[Dataset excerpts]
--

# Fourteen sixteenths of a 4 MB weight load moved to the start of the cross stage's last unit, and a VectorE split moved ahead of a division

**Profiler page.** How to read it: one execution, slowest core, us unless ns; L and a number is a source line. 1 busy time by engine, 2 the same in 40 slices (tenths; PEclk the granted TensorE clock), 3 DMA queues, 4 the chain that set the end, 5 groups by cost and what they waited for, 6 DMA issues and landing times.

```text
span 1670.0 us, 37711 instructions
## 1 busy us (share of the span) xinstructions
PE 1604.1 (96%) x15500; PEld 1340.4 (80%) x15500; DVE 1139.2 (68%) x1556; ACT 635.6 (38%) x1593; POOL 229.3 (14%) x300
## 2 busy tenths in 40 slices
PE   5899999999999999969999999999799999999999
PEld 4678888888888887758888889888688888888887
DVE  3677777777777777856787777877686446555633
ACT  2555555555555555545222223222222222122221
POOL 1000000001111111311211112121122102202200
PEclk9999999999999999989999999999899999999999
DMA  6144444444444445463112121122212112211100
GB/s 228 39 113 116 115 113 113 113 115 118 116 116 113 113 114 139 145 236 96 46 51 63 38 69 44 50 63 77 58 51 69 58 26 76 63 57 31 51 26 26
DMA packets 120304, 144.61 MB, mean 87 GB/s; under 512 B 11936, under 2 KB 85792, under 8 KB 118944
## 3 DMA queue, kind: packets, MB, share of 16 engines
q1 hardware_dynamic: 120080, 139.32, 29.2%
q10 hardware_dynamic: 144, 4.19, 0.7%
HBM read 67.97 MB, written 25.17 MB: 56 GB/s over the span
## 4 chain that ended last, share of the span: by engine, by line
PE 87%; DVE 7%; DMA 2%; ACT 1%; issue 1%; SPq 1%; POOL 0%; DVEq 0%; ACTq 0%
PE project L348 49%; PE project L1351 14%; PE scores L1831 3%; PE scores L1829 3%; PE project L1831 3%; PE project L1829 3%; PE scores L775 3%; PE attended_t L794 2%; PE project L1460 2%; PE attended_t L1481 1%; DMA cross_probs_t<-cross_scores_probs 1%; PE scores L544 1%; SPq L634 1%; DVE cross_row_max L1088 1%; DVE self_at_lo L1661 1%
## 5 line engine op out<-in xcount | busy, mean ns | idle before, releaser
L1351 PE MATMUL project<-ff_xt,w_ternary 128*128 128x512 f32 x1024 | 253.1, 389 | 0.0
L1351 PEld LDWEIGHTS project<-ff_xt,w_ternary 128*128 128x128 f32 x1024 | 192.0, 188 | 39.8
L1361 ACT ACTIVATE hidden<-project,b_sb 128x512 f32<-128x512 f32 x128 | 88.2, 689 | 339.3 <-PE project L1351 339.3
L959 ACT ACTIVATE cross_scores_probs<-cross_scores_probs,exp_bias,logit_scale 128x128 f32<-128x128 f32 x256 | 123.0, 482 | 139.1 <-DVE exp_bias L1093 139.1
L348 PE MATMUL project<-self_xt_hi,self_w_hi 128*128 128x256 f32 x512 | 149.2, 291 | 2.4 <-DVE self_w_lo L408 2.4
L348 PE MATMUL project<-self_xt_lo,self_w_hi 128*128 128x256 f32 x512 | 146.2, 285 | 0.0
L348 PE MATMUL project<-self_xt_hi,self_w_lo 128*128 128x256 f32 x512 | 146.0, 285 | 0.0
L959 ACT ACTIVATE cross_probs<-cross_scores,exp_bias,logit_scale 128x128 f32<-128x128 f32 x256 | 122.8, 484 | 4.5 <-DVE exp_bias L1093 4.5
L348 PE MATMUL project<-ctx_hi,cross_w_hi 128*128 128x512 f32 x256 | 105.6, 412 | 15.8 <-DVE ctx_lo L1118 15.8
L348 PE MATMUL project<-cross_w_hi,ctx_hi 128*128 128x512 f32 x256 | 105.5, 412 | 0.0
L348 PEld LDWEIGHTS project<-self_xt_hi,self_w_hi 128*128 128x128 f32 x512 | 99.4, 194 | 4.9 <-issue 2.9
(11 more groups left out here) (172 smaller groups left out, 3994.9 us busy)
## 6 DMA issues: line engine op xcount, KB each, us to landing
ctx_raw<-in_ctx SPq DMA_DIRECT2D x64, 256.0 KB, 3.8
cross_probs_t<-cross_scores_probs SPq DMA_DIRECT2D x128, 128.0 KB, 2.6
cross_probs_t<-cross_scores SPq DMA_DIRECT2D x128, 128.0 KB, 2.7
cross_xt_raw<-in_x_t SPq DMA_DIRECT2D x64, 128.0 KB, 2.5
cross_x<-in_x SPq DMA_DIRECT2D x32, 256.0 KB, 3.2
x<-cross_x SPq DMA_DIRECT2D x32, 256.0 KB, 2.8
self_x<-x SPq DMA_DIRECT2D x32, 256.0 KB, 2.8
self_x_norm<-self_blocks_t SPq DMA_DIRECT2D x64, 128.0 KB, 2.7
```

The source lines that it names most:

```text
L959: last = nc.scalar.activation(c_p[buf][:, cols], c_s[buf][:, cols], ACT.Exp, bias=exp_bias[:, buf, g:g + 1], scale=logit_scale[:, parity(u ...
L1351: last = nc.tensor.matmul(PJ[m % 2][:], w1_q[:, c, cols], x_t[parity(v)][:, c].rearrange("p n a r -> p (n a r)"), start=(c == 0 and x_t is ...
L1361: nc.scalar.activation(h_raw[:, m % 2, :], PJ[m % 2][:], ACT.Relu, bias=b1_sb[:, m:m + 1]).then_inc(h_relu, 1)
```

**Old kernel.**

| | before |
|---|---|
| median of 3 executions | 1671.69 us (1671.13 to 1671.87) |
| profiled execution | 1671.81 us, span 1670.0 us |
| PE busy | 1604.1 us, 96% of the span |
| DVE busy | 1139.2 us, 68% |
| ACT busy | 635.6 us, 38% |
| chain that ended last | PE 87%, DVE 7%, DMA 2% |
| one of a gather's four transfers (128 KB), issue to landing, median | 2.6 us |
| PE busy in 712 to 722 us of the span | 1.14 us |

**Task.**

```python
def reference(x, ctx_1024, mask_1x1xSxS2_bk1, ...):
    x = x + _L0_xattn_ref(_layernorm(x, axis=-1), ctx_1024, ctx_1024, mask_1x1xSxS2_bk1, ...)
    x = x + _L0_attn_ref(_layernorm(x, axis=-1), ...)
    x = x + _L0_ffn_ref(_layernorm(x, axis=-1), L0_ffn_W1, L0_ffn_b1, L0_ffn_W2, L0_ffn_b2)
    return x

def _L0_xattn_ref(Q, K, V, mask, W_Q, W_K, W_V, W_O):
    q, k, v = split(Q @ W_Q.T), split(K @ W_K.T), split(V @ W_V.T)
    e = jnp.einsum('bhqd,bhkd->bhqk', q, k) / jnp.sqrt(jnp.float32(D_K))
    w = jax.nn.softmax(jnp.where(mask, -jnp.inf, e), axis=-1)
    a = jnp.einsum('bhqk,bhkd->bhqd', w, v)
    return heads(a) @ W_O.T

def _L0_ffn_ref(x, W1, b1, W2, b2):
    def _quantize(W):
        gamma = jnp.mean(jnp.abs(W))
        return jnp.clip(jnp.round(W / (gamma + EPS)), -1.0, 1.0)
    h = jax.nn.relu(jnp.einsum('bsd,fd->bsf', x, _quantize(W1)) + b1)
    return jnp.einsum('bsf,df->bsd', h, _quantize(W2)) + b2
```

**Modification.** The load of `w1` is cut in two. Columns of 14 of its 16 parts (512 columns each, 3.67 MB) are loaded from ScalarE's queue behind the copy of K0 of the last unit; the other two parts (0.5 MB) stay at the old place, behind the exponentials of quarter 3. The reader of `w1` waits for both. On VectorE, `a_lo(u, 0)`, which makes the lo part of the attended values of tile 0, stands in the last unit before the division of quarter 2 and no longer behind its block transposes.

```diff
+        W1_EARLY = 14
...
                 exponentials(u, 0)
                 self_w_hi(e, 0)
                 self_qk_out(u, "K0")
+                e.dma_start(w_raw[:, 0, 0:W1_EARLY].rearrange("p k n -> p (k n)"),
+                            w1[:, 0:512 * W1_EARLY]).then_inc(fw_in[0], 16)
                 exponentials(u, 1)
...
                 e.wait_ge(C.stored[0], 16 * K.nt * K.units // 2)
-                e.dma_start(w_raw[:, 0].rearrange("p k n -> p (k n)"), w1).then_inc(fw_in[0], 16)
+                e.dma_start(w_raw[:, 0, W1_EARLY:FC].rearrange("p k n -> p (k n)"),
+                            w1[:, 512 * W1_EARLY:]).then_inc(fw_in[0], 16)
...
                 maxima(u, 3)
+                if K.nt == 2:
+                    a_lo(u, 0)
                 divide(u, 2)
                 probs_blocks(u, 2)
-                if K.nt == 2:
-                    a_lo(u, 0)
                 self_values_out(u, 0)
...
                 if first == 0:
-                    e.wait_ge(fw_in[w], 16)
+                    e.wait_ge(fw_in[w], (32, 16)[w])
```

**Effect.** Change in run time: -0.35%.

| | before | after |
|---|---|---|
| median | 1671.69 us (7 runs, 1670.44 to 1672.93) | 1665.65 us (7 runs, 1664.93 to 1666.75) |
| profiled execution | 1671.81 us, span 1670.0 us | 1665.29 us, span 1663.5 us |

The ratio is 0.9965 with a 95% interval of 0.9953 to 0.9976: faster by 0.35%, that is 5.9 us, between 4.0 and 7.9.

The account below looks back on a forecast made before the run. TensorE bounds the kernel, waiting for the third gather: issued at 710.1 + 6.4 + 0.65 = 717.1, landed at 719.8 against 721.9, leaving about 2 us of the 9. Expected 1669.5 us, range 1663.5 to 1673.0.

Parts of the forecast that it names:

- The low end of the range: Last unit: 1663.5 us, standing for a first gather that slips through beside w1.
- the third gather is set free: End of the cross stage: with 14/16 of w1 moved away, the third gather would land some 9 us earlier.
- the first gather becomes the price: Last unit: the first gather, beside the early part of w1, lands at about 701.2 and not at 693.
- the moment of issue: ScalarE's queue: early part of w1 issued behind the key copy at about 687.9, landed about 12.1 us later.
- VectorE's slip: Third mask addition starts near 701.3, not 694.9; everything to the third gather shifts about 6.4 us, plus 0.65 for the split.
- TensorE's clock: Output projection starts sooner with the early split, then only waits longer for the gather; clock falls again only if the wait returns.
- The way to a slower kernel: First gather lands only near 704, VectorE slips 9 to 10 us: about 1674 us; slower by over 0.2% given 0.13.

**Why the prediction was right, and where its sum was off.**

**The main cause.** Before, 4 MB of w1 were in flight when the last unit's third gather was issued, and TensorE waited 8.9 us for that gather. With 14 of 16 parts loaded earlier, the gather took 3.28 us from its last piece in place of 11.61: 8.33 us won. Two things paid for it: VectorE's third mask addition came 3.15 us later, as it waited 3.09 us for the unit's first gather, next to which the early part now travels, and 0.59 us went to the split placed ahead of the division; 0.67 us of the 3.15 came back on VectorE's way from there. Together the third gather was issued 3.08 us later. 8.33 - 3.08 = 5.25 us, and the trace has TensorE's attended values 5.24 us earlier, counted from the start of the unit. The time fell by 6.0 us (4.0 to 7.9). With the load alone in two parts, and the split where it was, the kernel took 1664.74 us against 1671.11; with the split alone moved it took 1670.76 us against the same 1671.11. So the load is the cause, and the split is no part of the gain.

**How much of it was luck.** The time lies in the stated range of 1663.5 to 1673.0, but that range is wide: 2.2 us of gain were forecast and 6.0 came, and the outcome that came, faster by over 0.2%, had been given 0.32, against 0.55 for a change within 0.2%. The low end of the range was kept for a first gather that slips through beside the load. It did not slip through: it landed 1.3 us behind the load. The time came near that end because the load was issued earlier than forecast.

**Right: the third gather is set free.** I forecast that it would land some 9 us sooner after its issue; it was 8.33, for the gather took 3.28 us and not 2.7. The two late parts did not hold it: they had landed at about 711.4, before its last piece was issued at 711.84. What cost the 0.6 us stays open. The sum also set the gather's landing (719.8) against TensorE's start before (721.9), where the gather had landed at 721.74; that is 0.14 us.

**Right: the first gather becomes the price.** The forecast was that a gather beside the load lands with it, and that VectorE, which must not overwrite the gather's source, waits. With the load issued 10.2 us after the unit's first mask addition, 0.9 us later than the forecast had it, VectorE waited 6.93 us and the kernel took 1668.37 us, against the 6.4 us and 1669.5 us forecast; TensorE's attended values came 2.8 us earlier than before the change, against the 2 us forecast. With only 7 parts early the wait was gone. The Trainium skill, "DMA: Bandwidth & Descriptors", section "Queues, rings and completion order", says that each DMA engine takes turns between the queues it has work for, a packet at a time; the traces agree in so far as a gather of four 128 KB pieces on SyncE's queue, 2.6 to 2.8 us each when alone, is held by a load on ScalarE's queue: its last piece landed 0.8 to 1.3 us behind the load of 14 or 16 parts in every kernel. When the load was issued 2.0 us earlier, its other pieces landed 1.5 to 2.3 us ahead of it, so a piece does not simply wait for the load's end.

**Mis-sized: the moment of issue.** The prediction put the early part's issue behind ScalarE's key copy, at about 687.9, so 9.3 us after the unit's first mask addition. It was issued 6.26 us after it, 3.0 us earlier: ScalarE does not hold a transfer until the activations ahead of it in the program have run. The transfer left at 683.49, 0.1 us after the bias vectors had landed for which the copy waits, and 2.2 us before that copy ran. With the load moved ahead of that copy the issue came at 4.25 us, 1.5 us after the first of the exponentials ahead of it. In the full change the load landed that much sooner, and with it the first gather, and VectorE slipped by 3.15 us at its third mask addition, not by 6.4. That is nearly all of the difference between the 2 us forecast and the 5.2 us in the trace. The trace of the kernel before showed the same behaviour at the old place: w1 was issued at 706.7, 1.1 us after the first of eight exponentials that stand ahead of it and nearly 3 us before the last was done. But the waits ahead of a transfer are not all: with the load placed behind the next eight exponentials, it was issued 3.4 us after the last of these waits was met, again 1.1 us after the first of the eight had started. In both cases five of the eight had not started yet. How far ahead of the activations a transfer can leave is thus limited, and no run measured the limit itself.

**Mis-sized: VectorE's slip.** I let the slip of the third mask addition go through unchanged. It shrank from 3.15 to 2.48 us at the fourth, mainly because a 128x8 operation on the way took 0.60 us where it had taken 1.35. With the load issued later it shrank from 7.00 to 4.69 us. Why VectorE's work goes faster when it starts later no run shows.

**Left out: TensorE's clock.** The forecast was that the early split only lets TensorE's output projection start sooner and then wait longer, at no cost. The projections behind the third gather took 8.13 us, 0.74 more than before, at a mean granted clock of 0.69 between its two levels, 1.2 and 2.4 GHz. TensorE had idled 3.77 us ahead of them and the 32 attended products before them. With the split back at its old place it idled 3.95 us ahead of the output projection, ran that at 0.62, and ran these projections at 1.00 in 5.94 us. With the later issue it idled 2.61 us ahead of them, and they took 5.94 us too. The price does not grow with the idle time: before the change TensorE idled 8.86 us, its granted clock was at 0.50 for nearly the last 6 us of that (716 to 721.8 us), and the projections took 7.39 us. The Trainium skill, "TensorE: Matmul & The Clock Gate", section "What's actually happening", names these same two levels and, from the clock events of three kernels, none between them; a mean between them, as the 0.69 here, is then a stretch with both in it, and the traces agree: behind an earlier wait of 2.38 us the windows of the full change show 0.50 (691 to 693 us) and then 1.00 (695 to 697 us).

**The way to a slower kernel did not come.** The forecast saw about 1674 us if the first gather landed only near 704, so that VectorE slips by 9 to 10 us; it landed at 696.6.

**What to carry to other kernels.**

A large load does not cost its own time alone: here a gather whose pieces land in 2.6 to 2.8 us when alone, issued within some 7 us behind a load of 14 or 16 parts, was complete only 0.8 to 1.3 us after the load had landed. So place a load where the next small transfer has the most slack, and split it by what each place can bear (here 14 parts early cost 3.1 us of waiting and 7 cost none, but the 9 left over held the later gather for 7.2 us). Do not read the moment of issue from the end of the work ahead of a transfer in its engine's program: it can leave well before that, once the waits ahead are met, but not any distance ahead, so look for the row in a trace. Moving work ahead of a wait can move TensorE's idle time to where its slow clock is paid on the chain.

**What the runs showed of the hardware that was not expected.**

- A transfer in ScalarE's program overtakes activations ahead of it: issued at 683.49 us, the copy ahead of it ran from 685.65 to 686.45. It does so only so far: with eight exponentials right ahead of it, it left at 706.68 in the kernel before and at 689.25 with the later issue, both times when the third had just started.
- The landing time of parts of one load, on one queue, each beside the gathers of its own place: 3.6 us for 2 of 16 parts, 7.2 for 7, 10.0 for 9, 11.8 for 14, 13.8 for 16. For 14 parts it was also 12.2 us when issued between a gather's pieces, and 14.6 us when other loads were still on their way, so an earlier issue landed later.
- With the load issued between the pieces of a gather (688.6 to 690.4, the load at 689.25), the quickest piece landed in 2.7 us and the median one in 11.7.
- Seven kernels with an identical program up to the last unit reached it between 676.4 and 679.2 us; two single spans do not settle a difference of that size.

--

◆ What you should do
Find the number of lines in the records that contain "rearrange", and write that number only.

◆ Response box
4